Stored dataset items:
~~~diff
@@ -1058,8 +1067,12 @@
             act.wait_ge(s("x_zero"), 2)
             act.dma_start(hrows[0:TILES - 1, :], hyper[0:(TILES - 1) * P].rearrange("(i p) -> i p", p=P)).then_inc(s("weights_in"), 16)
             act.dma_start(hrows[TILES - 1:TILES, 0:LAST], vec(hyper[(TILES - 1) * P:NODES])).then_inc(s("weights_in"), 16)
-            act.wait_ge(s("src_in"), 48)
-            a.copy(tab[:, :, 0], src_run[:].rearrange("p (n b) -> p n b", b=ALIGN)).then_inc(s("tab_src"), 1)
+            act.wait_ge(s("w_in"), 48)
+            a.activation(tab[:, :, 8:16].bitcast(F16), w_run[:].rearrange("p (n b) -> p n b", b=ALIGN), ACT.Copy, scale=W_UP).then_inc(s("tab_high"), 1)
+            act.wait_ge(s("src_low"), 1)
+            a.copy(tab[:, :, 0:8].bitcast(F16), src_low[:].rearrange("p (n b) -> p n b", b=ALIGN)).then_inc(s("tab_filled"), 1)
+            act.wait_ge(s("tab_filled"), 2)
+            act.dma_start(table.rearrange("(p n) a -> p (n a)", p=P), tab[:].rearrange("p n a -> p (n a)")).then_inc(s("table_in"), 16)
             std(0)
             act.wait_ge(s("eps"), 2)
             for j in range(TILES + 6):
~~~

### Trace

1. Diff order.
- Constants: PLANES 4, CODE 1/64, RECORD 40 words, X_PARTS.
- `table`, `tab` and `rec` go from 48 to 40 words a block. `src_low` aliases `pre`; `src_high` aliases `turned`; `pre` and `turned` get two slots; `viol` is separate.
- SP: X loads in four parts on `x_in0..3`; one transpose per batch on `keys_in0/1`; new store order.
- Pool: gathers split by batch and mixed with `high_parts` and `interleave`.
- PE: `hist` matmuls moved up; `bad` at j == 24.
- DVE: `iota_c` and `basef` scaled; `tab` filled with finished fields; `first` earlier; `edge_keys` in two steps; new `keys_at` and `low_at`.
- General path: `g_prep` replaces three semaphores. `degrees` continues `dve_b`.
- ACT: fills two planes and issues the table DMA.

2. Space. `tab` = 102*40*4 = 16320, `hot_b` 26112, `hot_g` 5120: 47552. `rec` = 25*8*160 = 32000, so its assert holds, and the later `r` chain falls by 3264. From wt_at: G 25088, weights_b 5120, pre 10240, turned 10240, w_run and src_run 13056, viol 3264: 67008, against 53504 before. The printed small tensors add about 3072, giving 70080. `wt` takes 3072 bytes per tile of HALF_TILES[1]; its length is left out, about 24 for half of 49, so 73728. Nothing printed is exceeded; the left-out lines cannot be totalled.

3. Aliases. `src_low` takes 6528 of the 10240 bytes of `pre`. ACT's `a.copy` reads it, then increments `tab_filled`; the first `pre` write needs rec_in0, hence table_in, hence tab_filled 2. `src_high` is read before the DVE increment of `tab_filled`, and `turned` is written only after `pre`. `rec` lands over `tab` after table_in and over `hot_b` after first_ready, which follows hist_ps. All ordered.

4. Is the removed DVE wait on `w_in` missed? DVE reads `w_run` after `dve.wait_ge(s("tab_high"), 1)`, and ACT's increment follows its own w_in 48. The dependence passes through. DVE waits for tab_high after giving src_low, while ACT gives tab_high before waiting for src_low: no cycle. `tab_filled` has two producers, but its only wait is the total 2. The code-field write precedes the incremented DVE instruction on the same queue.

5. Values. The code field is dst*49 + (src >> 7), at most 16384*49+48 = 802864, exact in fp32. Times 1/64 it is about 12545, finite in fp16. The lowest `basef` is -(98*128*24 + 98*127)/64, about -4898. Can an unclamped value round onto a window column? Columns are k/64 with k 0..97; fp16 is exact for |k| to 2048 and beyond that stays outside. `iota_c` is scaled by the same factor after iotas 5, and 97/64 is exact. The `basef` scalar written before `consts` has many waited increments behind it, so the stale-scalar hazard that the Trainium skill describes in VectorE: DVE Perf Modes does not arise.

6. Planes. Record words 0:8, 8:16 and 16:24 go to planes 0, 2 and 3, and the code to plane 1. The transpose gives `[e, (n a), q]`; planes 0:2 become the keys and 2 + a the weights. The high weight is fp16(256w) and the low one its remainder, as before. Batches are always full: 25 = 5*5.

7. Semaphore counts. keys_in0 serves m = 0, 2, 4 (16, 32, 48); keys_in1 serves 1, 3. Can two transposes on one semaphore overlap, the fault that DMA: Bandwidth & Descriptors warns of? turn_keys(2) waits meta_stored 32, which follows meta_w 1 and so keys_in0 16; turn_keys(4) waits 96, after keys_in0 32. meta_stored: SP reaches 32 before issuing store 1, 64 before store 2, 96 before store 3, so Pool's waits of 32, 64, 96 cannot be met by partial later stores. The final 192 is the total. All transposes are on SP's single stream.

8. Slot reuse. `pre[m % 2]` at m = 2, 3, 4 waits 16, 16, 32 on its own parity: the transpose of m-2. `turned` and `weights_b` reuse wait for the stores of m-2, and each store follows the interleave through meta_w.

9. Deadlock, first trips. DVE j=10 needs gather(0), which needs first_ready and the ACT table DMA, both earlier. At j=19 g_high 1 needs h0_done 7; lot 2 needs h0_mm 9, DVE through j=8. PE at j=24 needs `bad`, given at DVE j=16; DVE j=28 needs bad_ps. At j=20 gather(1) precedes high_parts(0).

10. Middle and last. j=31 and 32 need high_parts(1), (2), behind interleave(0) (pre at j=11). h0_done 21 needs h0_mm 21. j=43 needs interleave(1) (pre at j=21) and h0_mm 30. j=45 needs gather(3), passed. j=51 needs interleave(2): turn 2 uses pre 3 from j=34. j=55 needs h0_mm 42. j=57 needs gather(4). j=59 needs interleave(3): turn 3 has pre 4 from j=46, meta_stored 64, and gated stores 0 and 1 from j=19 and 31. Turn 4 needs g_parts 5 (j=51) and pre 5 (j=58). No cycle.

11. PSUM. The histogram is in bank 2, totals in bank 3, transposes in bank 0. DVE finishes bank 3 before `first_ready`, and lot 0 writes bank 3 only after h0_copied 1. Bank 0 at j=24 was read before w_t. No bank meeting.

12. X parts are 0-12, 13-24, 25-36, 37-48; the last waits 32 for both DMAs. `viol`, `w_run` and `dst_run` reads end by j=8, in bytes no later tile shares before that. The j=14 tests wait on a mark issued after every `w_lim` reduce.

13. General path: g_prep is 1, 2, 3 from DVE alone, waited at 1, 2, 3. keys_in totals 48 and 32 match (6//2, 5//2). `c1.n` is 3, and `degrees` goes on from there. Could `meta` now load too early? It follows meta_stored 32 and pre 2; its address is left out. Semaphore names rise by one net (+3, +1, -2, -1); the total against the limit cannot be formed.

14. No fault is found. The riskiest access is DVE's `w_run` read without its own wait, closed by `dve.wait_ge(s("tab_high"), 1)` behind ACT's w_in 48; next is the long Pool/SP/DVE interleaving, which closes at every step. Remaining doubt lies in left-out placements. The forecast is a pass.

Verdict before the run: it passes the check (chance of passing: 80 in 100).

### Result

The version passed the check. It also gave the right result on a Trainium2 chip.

EXERCISE BRIEF: A single number, please: how many lines in the data above contain the string "degrees"?

SOLUTION TO THIS EXERCISE: 2